The Role of Angular Gyrus in Prediction, Production and Comprehension

This Ph.D. project will lead to a novel, neurally-grounded theory of how we make sense of the world around us, by testing how we compare internal predictions about incoming information with sensory inputs, and why this is crucial for learning as well as for healthy language production.
Previous research suggests that the angular gyrus (AG), a part of the brain found only in apes and humans, may play a key role in this sense-making process, across different domains and tasks. Yet, its specific role in sense-making remains elusive. This is an issue both for developing accurate theories of prediction mechanisms as well as for identifying when sense-making difficulties are behind cognitive impairments.
A recent cross-domain synthesis has proposed that AG would reflect an online dynamic buffer of multi-sensory spatiotemporally extended representations.
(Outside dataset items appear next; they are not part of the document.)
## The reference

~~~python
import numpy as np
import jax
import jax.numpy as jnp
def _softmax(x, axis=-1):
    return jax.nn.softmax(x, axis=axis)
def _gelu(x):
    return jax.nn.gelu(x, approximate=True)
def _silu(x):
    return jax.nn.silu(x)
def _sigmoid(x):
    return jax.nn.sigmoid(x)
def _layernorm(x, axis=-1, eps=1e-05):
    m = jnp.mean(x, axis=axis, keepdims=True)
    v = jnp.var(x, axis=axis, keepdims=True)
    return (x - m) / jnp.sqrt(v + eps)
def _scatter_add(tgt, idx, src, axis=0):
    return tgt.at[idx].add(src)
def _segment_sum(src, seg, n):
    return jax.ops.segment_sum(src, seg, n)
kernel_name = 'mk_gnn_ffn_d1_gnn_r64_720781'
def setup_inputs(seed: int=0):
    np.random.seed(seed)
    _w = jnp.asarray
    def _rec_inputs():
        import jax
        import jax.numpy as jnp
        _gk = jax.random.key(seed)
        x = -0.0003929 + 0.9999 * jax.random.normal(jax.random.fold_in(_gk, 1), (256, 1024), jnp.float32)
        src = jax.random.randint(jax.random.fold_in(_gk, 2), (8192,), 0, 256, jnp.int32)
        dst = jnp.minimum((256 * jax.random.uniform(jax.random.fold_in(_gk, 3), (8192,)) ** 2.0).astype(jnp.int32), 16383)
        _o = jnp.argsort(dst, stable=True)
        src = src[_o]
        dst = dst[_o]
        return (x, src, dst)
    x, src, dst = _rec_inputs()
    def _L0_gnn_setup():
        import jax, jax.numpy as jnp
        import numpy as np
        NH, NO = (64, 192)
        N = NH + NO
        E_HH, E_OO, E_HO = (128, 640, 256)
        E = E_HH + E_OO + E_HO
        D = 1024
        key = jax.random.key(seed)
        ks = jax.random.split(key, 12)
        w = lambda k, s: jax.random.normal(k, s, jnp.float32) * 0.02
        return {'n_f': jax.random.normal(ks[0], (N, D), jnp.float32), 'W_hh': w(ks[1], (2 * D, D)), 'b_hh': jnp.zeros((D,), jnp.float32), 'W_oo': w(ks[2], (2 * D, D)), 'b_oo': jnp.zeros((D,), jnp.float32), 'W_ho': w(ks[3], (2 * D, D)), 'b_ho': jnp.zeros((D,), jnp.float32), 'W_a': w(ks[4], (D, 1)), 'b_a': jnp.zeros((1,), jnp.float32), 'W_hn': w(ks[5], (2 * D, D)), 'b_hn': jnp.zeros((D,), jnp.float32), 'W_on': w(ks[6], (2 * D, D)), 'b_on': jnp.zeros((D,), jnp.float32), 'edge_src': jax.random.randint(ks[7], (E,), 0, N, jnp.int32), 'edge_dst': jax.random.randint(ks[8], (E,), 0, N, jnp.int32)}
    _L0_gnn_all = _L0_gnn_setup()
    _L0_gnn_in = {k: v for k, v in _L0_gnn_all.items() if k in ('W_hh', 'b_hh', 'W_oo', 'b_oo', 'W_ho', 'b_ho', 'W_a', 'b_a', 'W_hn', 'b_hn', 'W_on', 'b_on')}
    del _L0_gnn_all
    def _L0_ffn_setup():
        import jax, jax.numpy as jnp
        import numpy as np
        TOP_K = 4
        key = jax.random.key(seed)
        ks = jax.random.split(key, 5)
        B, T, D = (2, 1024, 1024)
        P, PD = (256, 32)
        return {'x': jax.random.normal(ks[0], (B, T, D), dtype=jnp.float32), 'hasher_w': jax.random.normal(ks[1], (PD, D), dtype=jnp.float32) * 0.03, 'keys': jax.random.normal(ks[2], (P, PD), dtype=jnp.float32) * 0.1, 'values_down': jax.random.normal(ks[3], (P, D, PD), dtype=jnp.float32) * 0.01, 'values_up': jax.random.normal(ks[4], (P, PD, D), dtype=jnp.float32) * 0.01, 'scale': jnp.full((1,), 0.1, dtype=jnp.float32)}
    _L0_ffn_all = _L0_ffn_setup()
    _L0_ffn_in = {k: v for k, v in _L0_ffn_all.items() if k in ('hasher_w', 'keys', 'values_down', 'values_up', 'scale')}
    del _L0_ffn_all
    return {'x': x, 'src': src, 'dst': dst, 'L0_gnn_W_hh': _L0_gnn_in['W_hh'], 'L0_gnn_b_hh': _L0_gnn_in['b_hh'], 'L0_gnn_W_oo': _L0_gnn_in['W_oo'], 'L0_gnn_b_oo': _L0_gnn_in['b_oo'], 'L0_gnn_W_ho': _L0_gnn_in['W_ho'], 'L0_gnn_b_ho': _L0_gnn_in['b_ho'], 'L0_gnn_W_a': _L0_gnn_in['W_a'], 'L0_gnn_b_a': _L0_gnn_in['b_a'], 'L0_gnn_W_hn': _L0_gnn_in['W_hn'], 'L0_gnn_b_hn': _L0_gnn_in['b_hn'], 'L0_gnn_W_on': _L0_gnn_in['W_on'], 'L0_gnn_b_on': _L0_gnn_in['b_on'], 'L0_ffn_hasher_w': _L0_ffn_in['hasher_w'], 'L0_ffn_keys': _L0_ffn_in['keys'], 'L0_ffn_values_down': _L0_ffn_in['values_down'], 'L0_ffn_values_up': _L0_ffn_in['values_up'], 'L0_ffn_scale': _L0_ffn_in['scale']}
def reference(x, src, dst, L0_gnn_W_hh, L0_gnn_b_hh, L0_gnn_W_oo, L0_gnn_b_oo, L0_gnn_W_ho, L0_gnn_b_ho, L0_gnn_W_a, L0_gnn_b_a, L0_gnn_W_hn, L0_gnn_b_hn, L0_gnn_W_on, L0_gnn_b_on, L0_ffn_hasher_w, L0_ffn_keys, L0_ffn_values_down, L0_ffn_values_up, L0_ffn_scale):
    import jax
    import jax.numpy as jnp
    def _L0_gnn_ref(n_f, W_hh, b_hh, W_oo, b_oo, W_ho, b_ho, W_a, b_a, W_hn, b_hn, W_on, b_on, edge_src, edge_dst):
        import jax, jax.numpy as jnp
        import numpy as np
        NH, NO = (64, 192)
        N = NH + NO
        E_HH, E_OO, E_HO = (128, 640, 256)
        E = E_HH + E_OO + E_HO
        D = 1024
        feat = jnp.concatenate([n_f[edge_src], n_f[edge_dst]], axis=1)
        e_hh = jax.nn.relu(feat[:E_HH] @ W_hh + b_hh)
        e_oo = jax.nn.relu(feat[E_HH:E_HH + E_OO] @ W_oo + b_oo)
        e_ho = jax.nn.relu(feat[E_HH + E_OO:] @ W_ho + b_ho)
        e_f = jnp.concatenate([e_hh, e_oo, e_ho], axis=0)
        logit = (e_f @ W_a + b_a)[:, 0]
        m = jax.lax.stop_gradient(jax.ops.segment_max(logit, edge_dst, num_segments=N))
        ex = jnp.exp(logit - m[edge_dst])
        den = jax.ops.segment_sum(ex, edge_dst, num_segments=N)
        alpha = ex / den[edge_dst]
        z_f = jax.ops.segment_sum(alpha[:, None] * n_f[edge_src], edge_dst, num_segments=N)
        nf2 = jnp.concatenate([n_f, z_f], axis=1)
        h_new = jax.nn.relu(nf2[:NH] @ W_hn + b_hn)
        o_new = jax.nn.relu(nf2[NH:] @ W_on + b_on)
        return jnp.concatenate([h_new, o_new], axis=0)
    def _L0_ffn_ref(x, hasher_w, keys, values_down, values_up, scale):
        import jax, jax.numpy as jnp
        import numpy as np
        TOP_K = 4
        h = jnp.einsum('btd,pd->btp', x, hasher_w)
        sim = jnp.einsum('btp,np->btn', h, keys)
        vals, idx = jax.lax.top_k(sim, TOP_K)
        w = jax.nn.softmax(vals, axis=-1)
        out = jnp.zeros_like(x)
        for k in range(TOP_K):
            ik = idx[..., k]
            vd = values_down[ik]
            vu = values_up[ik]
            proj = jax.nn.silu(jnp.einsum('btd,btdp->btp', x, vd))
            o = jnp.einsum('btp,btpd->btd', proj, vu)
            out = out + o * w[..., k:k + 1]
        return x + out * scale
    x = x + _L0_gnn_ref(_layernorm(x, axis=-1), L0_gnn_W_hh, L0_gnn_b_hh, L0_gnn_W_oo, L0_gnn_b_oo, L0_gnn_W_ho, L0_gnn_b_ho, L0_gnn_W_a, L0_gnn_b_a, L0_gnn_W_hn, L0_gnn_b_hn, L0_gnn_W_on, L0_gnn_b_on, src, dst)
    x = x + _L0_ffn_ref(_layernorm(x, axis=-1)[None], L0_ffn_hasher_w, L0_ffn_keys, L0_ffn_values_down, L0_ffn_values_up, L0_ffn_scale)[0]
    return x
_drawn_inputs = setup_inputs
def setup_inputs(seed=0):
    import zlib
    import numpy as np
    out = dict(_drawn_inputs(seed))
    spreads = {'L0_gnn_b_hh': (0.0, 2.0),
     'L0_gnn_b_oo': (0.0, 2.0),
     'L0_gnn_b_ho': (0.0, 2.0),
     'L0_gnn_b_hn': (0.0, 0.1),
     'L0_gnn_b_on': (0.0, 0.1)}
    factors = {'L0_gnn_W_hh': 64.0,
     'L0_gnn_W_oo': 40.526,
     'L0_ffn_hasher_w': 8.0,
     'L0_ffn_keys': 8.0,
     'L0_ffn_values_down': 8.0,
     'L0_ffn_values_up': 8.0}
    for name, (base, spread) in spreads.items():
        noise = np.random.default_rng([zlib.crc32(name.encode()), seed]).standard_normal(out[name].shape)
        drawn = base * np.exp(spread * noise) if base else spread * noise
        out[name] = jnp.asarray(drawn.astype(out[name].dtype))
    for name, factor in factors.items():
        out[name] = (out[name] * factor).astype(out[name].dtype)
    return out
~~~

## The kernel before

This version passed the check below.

Whilst this hypothesis aligns with some evidence, the nature of this buffering mechanism is underspecified and its adaptive benefits (i.e., behavioural advantages brought by the development of an online dynamic buffer) are unknown. More problematic, strong evidence for the 'AG buffer' is lacking, likely because most studies did not employ high-temporal resolution techniques able to capture the building-up of neural activity associated with stimulus-buffering (millisecond time scale).
In this context, there are 4 aims of this project.
The first aim (A1) of this Ph.D. project is to examine the time course of AG's responses using electroencephalography (EEG) and test the hypothesis that, rather than a buffering function, AG reflects a domain-general 'sense-making hub', where external (sensory) and internal (predictions) inputs are compared, the prediction error calculated, and the ongoing representation updated accordingly.
The second aim (A2) is to establish if the adaptive benefit of the proposed 'AG sense-making hub' is related to learning.
The third aim (A3) is to establish whether the functioning of the 'AG sense-making hub' depends on the language production system.
The fourth aim (A4) is to establish whether stuttering might depend on inefficient AG's integration of internal (articulatory planning) and external (sensory feedback) inputs. Because adults who stutter (developmental stuttering) are less efficient in prediction-making during sentence comprehension. This might be because of impaired AG functioning and/or disconnection between the AG and the inferior frontal gyrus, a key region for predictions. Therefore, this project will acquire diffusion data of both healthy adults and adults who stutter using Diffusion Tensor Imaging (DTI) to explore whether developmental stuttering relates to impairment of the AG's prediction-related function.